[[ THE DATA open ]]

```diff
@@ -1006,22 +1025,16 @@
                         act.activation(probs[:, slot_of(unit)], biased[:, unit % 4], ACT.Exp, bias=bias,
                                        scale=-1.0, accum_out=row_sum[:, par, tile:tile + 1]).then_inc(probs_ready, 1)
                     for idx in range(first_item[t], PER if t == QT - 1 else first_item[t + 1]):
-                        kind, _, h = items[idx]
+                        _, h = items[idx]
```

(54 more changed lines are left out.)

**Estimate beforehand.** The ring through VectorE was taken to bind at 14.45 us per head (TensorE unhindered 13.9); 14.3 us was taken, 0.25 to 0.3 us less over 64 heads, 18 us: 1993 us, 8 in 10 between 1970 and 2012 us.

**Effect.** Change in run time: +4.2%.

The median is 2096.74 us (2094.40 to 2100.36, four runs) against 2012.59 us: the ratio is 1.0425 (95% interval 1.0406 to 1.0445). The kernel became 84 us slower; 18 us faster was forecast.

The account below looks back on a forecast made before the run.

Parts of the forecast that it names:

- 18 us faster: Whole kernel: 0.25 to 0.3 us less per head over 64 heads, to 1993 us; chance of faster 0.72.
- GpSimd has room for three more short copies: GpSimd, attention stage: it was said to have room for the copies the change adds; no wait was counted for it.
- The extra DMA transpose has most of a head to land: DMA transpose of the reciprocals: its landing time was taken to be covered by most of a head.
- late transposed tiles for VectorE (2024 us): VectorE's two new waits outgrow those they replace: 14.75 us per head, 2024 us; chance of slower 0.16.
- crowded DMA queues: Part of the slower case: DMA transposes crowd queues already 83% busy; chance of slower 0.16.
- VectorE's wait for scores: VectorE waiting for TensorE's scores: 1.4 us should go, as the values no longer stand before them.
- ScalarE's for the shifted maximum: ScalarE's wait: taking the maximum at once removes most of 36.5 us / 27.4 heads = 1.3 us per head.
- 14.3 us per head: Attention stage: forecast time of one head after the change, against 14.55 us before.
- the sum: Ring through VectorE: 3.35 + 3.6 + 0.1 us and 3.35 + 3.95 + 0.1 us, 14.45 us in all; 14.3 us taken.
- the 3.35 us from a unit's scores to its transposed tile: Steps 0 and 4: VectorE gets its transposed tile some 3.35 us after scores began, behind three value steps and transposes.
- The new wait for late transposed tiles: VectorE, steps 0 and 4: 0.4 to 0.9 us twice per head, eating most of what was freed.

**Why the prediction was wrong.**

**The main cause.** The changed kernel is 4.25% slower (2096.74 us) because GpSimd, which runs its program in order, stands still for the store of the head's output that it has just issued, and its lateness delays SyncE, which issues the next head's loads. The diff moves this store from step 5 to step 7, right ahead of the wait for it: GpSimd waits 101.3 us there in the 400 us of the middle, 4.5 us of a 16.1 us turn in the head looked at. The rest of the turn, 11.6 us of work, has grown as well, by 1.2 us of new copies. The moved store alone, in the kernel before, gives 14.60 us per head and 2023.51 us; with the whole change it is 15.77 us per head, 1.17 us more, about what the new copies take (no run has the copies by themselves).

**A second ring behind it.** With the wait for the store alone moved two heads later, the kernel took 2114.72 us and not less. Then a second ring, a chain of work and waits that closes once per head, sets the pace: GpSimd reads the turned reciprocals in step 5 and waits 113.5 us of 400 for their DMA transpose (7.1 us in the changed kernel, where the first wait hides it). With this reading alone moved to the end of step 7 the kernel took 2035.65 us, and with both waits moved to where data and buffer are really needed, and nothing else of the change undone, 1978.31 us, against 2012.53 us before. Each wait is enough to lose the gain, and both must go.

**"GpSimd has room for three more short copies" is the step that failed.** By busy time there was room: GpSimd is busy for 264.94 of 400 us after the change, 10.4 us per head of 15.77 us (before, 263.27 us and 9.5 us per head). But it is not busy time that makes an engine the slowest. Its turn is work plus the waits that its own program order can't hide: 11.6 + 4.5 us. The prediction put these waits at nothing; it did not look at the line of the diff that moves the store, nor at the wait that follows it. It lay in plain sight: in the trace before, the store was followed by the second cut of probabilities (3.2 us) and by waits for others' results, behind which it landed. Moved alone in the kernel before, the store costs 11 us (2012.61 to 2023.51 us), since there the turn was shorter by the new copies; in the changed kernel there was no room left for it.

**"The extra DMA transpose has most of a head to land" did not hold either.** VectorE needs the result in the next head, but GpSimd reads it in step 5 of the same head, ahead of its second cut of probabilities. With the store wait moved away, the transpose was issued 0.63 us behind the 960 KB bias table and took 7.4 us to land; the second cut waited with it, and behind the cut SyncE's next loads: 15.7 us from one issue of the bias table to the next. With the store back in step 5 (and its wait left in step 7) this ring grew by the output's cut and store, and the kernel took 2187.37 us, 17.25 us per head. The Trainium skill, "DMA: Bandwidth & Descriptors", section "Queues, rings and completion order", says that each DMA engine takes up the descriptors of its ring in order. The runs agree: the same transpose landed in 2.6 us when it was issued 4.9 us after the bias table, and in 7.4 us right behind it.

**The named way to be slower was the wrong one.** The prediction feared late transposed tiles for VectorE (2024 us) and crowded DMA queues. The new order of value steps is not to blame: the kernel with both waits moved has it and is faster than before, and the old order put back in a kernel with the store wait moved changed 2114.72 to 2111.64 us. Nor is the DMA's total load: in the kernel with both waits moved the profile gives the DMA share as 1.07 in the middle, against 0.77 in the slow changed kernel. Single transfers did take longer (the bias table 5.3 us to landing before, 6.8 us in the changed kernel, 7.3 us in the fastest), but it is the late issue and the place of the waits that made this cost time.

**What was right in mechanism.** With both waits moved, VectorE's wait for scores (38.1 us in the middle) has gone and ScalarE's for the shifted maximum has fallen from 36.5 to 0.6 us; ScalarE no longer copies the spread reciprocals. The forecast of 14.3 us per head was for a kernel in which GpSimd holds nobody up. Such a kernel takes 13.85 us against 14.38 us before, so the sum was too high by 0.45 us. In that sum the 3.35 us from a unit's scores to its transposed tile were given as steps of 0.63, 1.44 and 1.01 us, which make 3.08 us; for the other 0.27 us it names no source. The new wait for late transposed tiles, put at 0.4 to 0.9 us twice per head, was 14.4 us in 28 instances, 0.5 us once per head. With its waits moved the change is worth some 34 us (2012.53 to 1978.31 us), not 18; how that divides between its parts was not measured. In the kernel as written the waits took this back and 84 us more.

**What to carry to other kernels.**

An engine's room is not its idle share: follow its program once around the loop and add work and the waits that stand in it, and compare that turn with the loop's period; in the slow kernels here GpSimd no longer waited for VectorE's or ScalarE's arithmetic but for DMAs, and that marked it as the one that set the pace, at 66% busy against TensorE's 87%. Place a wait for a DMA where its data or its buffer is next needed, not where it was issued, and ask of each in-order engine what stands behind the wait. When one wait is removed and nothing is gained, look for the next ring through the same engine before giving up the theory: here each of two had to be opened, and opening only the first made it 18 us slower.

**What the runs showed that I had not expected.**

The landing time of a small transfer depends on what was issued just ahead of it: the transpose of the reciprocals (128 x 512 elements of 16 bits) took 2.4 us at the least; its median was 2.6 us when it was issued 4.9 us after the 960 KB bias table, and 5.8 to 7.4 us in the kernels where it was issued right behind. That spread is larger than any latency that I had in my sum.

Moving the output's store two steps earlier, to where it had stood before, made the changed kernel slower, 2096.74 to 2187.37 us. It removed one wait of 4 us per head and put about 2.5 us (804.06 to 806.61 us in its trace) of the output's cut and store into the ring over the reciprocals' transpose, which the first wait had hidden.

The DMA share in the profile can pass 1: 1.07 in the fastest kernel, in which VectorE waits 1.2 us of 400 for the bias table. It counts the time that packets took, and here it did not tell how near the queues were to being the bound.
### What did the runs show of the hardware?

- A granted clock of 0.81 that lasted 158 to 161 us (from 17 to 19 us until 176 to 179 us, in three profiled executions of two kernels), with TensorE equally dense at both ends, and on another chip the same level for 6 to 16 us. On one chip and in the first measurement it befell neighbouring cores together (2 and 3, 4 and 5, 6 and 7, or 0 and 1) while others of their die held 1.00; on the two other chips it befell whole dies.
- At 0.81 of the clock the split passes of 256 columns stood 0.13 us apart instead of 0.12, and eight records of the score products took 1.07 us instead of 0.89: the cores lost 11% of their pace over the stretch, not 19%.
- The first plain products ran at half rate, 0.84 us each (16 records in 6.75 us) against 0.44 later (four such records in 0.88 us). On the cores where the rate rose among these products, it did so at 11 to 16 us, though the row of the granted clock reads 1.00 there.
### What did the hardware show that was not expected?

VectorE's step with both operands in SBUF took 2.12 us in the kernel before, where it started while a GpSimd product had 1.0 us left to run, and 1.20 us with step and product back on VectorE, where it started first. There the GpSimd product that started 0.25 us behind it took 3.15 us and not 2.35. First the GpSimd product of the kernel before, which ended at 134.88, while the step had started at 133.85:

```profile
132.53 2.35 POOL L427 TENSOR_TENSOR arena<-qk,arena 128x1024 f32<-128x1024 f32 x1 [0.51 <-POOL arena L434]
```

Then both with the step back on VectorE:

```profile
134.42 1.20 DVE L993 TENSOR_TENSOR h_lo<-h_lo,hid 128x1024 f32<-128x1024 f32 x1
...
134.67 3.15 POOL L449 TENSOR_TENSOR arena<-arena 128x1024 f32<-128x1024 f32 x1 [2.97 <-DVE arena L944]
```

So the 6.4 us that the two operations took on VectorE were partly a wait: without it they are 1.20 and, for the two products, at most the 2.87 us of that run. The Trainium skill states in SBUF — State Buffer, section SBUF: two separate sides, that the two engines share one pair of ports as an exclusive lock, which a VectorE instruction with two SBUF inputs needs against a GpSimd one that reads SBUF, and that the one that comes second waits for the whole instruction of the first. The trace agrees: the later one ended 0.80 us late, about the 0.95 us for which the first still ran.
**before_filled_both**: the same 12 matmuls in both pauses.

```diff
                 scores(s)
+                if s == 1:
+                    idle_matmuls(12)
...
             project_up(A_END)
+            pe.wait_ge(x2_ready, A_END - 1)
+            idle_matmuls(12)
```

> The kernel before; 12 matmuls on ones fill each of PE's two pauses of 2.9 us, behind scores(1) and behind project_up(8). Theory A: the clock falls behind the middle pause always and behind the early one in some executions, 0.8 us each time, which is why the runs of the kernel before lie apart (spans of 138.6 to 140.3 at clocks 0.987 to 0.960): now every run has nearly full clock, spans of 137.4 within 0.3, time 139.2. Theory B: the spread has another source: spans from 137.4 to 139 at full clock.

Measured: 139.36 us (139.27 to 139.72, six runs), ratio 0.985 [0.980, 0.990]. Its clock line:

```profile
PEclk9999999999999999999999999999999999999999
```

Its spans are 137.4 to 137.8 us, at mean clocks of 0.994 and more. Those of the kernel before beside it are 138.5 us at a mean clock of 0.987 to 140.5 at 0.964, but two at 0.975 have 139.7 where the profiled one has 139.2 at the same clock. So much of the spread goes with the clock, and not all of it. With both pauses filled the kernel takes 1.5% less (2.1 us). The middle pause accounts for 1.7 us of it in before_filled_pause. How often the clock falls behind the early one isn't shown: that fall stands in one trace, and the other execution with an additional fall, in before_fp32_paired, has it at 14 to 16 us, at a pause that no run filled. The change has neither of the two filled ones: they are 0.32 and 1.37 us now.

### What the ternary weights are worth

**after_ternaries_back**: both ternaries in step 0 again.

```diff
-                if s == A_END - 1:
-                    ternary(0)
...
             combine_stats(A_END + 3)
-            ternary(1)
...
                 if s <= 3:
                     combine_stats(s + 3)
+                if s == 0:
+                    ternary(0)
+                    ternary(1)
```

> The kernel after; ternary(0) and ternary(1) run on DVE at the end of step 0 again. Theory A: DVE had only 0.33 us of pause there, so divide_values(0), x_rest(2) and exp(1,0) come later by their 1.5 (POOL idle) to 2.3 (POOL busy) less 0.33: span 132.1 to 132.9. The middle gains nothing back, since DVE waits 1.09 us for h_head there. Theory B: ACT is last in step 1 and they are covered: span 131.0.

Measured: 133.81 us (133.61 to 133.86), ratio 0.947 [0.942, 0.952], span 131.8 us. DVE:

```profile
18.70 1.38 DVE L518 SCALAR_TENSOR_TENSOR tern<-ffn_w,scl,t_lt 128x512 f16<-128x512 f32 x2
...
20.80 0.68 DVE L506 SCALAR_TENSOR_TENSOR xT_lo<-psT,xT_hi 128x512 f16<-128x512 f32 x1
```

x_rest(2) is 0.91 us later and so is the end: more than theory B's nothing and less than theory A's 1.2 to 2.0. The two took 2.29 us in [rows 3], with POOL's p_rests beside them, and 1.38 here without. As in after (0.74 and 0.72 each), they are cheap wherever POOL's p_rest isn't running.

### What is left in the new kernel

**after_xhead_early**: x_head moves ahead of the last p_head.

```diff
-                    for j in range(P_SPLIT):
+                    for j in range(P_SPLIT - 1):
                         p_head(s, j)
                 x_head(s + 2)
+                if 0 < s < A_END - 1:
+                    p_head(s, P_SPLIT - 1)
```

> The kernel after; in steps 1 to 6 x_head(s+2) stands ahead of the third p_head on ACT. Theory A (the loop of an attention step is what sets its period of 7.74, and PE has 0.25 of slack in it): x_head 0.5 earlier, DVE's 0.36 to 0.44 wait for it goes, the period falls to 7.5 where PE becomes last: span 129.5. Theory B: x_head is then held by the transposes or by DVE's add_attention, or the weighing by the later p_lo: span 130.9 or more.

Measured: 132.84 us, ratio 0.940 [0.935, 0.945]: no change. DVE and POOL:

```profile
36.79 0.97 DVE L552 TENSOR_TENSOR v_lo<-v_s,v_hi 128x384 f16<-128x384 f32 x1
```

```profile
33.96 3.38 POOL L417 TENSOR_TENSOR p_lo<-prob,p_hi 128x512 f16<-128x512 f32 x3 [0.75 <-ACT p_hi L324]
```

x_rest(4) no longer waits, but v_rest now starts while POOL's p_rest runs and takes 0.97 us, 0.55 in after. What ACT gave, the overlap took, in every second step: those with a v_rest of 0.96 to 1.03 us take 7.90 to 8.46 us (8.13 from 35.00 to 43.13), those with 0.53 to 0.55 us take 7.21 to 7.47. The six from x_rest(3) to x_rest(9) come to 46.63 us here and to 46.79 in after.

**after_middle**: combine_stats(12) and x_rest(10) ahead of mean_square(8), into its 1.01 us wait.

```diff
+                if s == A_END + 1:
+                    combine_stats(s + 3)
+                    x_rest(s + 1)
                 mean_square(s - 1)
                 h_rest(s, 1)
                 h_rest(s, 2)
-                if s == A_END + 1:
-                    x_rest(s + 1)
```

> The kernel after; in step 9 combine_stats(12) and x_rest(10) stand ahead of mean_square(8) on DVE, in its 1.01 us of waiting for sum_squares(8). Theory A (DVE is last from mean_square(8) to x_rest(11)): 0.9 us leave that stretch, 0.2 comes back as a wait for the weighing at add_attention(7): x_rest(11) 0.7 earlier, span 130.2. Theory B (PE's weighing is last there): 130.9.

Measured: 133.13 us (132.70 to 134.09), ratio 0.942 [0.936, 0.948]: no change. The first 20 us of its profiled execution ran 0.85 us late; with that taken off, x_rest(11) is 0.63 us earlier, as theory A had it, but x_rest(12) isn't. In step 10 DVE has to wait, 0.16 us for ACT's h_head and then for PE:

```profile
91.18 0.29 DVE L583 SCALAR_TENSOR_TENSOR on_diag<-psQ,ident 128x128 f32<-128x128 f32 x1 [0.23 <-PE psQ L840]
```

[[ THE DATA closed ]]

Only the lines above starting at the one containing "Parts of the" and ending at the one containing "- GpSimd has", both included, are to be returned, exactly as they read.

* **SOLUTION FOR THIS PROBLEM**
Parts of the forecast that it names:

- 18 us faster: Whole kernel: 0.25 to 0.3 us less per head over 64 heads, to 1993 us; chance of faster 0.72.
- GpSimd has room for three more short copies: GpSimd, attention stage: it was said to have room for the copies the change adds; no wait was counted for it.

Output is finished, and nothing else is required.